Высоко в небо взлетели ракеты, стихийно гремели салюты, слышались взаимные поздравления, многоголосые остроумные шутки. Весенняя бурная радость вновь возродилась и вернулась к людям.
А на склоне высотки, обхватив руками колени, сидел сержант Николай Спиридонов. Его угловатые плечи неестественно вздрагивали. Разведчик со шрамами от двенадцати ранений, Герой Советского Союза то счастливо улыбался, то плакал, как ребенок, горько и безутешно.
— Посмотрите, товарищ гвардии лейтенант… — Алеша повернул голову к Спиридонову. — Победа, а он плачет…

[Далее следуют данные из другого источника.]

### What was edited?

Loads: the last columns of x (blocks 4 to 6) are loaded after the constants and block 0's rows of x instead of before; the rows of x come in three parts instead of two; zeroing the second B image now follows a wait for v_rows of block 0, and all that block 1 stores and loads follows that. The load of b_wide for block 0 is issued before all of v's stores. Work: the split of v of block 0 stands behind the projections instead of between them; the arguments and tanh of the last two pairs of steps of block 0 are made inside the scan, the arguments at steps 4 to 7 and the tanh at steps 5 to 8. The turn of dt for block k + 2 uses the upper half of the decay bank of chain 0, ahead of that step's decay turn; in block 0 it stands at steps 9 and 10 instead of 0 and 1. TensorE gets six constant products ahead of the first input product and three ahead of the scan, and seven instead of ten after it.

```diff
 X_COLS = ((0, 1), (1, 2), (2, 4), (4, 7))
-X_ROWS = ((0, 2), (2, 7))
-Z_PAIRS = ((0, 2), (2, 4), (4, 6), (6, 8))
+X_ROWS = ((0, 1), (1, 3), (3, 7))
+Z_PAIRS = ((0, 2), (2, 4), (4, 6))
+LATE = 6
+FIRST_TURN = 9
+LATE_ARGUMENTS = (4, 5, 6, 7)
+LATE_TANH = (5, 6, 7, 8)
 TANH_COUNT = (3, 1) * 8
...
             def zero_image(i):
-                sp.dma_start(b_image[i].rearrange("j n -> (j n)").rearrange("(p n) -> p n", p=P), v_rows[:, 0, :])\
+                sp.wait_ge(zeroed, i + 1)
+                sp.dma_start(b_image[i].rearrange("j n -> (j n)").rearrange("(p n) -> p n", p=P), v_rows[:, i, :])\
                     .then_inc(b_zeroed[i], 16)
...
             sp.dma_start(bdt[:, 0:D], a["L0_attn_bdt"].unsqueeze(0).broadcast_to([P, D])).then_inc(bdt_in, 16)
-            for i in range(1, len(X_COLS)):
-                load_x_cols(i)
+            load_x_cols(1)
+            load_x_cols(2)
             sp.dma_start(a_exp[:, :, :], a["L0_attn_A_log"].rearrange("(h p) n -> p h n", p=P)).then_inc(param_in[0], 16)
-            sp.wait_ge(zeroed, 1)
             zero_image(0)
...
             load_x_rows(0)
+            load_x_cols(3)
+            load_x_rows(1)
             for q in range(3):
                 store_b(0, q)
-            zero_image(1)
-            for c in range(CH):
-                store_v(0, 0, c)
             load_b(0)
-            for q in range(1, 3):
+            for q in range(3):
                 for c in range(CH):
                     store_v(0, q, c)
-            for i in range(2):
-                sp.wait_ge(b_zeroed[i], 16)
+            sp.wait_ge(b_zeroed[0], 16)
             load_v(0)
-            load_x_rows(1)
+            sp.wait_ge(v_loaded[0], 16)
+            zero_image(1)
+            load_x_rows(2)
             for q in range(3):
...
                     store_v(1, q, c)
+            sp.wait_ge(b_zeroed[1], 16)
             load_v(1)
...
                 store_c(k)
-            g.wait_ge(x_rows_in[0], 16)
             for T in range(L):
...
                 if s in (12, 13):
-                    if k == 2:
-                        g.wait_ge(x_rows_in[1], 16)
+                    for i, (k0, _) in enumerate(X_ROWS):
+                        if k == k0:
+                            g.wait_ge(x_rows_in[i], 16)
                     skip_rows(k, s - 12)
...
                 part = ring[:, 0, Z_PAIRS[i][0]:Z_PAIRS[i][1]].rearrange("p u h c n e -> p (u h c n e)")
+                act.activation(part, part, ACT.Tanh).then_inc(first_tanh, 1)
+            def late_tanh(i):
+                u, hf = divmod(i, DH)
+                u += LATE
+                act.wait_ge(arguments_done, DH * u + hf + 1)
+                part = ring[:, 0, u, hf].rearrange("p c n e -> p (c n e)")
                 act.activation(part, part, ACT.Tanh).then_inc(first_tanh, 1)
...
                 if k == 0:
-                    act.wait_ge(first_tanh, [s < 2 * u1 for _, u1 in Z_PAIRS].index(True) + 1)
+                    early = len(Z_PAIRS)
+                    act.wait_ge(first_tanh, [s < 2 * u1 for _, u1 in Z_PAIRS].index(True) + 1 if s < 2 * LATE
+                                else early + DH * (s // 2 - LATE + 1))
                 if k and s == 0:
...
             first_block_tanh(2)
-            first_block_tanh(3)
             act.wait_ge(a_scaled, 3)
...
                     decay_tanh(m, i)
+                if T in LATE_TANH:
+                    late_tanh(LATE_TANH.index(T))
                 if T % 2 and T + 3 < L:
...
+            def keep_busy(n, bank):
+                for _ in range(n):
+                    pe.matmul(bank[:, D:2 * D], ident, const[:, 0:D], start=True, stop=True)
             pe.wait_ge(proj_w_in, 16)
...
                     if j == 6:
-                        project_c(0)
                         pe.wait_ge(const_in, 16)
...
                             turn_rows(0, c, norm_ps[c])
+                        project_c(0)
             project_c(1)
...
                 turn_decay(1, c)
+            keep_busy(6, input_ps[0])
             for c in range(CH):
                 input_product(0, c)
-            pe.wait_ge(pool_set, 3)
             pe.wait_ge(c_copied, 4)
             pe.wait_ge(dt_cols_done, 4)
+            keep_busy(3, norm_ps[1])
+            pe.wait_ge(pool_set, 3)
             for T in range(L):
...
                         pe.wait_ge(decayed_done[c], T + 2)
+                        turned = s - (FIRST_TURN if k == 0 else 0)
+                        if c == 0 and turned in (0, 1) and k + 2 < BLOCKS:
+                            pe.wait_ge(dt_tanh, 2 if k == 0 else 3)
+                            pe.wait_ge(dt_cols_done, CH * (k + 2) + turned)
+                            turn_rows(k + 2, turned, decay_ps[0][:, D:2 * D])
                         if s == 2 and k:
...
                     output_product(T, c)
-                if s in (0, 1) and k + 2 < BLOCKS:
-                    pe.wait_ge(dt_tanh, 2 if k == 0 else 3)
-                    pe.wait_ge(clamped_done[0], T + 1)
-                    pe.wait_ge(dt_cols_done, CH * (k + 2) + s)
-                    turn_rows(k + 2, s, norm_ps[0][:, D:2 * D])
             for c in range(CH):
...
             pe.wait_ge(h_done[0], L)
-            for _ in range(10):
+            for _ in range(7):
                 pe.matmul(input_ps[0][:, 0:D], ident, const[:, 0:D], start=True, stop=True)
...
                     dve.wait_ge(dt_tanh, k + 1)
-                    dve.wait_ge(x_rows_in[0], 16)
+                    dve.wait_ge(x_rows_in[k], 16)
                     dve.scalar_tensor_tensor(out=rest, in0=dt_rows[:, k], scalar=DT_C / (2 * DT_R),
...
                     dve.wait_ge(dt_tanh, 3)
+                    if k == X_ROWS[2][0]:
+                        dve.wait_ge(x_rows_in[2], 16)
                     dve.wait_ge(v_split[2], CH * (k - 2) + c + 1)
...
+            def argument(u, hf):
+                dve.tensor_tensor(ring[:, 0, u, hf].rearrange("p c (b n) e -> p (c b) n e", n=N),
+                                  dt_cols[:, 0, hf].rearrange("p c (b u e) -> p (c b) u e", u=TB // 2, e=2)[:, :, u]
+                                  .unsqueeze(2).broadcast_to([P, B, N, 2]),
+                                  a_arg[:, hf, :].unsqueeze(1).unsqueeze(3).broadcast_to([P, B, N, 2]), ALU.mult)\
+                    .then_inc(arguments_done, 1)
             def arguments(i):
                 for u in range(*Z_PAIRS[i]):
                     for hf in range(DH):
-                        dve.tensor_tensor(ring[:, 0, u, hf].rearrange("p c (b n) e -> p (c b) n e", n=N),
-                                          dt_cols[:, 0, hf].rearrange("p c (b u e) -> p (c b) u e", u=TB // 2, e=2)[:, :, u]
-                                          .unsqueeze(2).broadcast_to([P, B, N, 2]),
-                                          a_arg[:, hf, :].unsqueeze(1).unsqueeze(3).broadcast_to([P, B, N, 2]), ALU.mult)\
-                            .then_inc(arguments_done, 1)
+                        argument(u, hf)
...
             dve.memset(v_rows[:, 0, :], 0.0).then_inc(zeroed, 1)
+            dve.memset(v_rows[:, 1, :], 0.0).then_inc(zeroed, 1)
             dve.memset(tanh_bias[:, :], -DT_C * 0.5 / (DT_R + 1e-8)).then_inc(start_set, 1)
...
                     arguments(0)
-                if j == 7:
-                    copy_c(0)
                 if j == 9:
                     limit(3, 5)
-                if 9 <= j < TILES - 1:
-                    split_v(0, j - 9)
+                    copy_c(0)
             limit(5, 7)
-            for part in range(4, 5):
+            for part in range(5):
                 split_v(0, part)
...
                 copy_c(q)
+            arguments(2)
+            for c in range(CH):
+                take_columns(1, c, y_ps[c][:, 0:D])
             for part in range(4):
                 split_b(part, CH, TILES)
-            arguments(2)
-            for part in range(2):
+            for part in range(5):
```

Добриченко слегка прикрыл мальчику рот шершавой ладонью. Он хорошо знал, какую невероятную тяжесть вынесли на себе эти худощавые солдатские плечи, каким испытаниям подверглось это сердце за четыре немыслимых года.
И вдруг наступила такая тишина, что стало слышно, как наливается живительным соком молодая пшеница, а в безоблачном небе снова играет на золотых цимбалах жаворонок…
По гранитной набережной Шпрее широко шагал седой, но еще моложавый мужчина с кожаным дорожным саквояжем в руке. Четыре ряда орденских колодок свидетельствовали о том, что приезжий — бывший фронтовик, а уверенная, быстрая походка говорила первым утренним пешеходам, что он хорошо знает этот типичный немецкий городок с зелеными газонами и аккуратными скверами.
Четверть века тому назад он был не доцентом, заведующим кафедрой в институте иностранных языков, а старшим сержантом в дивизии Бакланова. Именно здесь, возле ажурного моста, разведчик Сорокин снял гитлеровского сапера, который уже подключал шнур к подрывной машинке.